L’acte par lequel cette mission est mise en œuvre est l’incarnation du Fils. Cette entrée du salut dans le monde vient de Dieu, mais passe par la matrice – corporelle et culturelle – du peuple choisi pour être témoin et serviteur de la Parole de Vie. Dans les Evangiles, la mission du Fils est manifestement « englobante » – ne va-t-elle pas des purs aux impurs ? Cependant, la tension que suscite cet « aller aux nations » n’est pas gommée.
La place de la Loi va être occupée par la personne de Jésus, la croix et la résurrection. Communier au Christ, c’est tenir que l’avènement du Royaume est premier par rapport à la Loi, et que tout est désormais ordonné à cette attente eschatologique, dans cette tension du « déjà là et du pas encore ». « Le temps est accompli et le règne de Dieu s’est approché : convertissez-vous et croyez à l’Evangile (2). » Alors seulement, en Matthieu, vient le récit de l’appel des quatre premiers disciples. Le schème qui est proposé comporte trois temps, qui en réalité se juxtaposent, entraînant un mouvement éminemment dynamique : conversion et appel pour le service de l’annonce par des individus aux aptitudes plutôt disparates.

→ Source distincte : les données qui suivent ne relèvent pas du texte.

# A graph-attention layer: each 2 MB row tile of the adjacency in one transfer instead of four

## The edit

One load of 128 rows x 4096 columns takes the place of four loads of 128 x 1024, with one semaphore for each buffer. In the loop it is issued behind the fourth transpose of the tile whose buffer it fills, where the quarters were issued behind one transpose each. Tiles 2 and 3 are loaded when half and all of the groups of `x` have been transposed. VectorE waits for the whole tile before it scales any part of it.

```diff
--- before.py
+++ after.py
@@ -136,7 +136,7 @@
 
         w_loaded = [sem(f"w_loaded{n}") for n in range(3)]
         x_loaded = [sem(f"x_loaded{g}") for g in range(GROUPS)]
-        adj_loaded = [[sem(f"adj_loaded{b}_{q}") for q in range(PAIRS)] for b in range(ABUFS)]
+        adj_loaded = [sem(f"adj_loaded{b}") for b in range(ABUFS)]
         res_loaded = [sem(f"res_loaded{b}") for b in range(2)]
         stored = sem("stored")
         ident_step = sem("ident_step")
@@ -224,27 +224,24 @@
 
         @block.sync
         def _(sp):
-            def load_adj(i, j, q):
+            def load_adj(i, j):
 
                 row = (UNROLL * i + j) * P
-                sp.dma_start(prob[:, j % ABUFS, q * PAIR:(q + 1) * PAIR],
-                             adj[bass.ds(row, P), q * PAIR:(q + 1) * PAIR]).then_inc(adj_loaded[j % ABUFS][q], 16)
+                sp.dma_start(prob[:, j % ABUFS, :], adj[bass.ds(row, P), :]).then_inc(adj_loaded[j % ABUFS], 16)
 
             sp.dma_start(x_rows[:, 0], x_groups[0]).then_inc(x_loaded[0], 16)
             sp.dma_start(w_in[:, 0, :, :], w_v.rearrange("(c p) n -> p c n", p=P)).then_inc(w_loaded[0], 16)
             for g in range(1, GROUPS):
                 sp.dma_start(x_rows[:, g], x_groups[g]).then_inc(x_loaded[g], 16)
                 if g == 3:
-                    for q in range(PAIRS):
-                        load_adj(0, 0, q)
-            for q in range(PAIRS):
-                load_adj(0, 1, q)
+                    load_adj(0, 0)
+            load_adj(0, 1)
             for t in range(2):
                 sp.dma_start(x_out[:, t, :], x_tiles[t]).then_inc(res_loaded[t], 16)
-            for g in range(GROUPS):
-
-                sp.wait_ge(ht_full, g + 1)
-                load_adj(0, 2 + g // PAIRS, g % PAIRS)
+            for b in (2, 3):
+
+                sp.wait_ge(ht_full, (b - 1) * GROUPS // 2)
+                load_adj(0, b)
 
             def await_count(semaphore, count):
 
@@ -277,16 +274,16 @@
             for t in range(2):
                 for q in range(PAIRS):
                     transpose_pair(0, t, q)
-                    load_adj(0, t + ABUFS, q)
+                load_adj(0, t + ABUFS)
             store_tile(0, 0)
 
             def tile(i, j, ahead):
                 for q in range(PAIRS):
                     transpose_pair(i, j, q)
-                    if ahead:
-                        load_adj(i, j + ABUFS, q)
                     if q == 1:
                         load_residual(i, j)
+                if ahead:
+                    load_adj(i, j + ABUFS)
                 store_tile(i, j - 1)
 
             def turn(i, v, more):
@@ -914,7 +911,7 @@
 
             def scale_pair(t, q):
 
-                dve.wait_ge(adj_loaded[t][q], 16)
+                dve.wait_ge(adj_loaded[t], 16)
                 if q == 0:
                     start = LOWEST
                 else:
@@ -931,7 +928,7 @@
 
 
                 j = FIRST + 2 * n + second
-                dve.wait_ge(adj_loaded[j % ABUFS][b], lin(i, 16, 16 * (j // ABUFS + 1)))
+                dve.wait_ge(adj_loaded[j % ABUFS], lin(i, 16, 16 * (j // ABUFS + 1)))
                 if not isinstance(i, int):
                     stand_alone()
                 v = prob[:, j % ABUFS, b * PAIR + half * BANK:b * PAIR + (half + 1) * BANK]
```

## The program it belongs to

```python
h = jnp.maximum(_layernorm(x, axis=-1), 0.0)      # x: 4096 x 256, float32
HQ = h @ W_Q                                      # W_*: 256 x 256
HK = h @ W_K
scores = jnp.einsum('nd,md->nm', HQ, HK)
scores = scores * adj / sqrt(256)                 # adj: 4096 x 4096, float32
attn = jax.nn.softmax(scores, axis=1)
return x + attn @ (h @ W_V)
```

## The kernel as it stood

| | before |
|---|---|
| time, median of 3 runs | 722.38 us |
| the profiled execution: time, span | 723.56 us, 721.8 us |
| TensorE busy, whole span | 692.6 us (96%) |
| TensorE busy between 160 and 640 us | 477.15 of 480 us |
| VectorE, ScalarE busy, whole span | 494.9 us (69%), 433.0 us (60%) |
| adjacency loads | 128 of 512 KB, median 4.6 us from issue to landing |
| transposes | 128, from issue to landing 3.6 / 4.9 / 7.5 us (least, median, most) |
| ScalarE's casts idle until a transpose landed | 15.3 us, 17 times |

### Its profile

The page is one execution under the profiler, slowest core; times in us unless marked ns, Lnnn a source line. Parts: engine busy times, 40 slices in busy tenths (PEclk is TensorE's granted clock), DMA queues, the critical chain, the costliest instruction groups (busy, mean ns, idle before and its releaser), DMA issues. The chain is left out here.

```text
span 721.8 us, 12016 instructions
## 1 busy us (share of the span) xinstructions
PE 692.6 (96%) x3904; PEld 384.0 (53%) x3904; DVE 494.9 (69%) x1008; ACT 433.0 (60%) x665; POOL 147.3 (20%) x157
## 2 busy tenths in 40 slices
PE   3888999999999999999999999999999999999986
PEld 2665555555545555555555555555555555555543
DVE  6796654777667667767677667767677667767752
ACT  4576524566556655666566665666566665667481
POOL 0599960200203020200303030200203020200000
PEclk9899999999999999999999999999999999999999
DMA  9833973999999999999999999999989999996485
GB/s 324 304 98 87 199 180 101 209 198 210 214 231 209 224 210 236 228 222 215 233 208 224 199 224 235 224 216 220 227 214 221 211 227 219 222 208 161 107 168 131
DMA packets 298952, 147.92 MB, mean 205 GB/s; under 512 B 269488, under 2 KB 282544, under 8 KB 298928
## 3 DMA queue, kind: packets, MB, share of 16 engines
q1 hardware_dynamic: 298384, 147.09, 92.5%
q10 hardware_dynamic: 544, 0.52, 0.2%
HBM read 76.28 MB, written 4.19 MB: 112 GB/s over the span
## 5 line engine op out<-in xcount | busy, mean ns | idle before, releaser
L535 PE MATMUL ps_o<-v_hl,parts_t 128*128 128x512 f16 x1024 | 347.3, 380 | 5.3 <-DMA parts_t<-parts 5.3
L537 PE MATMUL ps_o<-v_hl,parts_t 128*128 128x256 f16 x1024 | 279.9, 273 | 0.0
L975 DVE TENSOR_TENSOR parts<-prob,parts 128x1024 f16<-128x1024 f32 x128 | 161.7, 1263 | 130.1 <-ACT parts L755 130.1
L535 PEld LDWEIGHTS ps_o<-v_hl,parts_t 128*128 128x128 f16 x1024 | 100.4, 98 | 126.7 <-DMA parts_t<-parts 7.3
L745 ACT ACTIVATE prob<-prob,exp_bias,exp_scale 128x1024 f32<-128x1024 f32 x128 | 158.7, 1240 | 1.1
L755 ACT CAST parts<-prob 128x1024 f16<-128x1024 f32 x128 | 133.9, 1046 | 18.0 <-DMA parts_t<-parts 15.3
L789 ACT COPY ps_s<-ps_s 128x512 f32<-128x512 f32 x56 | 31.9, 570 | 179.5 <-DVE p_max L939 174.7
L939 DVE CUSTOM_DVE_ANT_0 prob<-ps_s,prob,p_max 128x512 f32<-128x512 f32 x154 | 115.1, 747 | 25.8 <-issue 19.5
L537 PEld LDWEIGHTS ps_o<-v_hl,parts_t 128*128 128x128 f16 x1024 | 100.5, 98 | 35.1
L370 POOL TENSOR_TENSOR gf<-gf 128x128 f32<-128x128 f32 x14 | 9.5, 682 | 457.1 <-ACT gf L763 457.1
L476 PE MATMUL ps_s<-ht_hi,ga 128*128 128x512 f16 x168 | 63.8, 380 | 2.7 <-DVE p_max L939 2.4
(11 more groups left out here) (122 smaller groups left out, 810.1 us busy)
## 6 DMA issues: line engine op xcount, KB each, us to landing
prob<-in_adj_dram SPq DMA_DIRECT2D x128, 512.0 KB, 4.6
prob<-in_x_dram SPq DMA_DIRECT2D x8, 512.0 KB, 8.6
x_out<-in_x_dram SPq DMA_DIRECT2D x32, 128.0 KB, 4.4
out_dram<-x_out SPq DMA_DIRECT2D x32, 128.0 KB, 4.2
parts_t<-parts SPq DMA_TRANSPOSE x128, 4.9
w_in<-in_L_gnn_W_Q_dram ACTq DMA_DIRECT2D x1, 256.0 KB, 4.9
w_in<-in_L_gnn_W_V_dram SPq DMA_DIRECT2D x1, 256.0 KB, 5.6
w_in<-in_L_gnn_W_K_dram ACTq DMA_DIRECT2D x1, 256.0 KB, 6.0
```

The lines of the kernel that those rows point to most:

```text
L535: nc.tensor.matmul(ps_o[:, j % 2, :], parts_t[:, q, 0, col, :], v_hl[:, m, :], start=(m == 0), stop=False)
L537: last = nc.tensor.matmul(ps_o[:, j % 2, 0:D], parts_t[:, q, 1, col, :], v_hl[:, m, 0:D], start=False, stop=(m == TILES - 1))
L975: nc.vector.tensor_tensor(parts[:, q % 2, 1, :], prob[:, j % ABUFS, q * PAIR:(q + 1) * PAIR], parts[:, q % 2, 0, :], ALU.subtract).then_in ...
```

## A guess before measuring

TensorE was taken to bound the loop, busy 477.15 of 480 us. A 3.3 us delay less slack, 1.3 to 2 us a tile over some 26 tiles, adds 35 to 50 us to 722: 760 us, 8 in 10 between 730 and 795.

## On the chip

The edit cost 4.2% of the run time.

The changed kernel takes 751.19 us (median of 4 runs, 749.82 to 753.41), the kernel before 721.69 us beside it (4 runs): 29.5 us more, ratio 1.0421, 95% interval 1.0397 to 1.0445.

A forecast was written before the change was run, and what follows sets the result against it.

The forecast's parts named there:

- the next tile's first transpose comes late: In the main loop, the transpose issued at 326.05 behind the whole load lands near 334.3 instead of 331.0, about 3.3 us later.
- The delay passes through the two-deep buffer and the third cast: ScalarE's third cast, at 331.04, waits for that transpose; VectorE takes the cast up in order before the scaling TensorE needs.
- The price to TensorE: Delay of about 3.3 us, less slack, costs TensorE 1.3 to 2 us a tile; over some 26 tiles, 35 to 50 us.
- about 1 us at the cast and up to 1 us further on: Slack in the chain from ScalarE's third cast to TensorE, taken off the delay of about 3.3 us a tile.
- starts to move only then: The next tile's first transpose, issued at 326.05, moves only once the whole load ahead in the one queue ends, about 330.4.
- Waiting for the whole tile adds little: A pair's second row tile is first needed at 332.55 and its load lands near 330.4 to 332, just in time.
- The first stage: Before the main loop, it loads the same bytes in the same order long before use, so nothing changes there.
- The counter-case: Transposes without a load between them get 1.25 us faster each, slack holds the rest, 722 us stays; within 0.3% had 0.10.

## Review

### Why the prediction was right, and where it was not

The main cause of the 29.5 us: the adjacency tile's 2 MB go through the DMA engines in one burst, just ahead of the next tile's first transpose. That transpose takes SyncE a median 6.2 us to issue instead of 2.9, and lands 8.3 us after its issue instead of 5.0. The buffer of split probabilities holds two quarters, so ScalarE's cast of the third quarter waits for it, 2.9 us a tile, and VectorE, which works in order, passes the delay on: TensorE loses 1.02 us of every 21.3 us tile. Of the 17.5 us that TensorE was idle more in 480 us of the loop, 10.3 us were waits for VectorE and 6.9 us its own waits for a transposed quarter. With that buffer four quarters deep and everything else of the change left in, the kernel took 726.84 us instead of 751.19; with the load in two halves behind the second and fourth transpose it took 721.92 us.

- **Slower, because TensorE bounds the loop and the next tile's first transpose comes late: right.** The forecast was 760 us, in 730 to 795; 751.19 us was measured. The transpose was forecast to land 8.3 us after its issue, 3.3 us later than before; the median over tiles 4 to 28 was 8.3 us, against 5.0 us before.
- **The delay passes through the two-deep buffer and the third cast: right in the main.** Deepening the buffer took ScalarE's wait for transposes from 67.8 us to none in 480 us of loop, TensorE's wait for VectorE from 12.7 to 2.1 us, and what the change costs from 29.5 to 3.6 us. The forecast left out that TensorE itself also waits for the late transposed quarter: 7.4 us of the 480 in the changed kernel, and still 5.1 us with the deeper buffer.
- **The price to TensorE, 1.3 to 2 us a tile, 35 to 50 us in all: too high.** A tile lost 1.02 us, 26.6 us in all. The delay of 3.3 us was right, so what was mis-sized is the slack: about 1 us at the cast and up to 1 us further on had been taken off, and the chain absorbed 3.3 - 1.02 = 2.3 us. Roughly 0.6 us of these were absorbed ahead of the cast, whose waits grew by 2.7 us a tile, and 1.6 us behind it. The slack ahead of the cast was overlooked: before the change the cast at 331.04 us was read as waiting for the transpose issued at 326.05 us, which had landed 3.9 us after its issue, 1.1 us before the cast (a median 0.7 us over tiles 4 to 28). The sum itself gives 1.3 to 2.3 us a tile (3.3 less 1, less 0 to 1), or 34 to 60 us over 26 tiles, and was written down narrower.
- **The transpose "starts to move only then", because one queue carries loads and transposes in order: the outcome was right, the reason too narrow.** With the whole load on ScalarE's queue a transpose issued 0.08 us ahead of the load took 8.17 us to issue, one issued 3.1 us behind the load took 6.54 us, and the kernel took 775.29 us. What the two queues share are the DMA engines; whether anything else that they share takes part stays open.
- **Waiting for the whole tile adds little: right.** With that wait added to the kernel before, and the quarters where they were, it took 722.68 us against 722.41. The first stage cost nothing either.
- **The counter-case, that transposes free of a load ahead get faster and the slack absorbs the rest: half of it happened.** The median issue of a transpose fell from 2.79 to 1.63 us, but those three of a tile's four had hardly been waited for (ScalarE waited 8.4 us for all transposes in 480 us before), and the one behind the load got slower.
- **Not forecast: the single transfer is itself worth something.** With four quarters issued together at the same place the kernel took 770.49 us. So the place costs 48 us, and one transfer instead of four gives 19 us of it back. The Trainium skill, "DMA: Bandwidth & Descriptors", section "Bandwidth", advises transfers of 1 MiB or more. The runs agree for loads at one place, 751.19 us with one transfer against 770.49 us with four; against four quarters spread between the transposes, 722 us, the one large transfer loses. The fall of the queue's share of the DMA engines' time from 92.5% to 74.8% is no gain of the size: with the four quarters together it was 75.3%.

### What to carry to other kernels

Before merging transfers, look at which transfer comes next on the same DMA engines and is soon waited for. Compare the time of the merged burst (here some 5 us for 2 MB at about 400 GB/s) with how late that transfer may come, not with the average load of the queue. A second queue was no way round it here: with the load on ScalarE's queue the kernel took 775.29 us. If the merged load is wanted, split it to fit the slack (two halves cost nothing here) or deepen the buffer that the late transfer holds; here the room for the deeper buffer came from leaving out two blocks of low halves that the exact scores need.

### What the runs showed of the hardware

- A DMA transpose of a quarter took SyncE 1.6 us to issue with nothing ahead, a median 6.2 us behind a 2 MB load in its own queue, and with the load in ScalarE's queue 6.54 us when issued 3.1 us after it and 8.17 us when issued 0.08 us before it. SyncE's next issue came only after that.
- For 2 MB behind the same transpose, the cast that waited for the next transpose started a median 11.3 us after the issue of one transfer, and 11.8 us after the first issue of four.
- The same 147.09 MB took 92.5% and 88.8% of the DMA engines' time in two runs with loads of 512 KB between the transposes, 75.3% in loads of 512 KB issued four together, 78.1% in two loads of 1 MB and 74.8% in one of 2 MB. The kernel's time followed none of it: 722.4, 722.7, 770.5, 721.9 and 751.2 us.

Des personnes aux charismes variés pour l’annonce à des êtres différents, issus des nations ; la différence des charismes serait-elle vue comme un des critères de « faisabilité » de la conversion des nations ? Cette différence même est comme enveloppée, subvertie, par un critère supérieur : l’adhésion au Christ.

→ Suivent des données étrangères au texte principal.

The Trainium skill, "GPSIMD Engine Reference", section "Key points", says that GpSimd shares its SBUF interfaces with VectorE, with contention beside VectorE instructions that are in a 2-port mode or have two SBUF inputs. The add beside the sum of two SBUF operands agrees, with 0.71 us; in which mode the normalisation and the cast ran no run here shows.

Pour clore ce petit excursus, il nous semble que la mission épouse les méandres du voyage du chrétien sur la terre, à l’horizon de sa vie en Dieu. Chacun est missionnaire là où il est, avec tous les risques que cela comporte dans une société où l’exigence d’adéquation entre les actes et les paroles est très grande, en particulier vis-à-vis de ceux qui revendiquent une appartenance confessionnelle. Aussi se déclarer chrétien est une grande responsabilité. Revêtir le Christ n’est pas rien ! N’est-ce pas revêtir l’amour le plus pur ? Ordinairement, quand des personnes s’aiment, même si cet attachement les rend souvent meilleurs, cet amour reste pour une large part à « usage domestique ». Revêtir le Christ, dans la radicalité la plus grande et l’humilité la plus profonde, conduit de très nombreux chrétiens par la force de l’Esprit, à un mouvement exactement inverse ; ils désirent partager avec d’autres ce « je ne sais quoi » de Celui qui change leur regard sur le monde. Ils sont alors serviteurs et amis (3) de la mission du Christ, sous la motion de l’Esprit, où qu’ils soient.


(1) Nous avons rassemblé ici quelques citations, non exclusives, qui illustrent ces thématiques : Is 2, 5 ; 18, 7 ; 19, 23 ; 19, 25 ; 25, 6-8 ; 40, 5 ; 42, 6 ; 45, 22 ; 49, 6 ; 51, 5 ; Ps 96, 9.
Relevons que de nombreux théologiens chrétiens considèrent que l’apocalyptique juive marque la fin d’une intelligence dynamique de l’histoire ; notre approche est bien trop succincte pour entrer dans une analyse plus fine des assertions en faveur ou en défaveur d’une telle hypothèse, comme pour nous pencher sur le point de vue juif.
(2) Mc 1, 14 s ; Mt 4, 17.
(3) Jn 15, 14-17.

Bibliographie
• David J. Bosch, Dynamique de la mission chrétienne, éd. Haho-Karthala-Labor et Fides, 1995.
• Francesco Rossi de Gasperis, Cominciando da Gerusalemme. La sorgente della fede et dell’esistenza cristiana, éd. Piemme, 1994.
• Maurice Pivot, Un nouveau souffle pour la mission, Ed. de l’Atelier, 2000.
• J.-Y. Lacoste (dir.), Dictionnaire critique de théologie, coll. « Quadrige », PUF, 2002.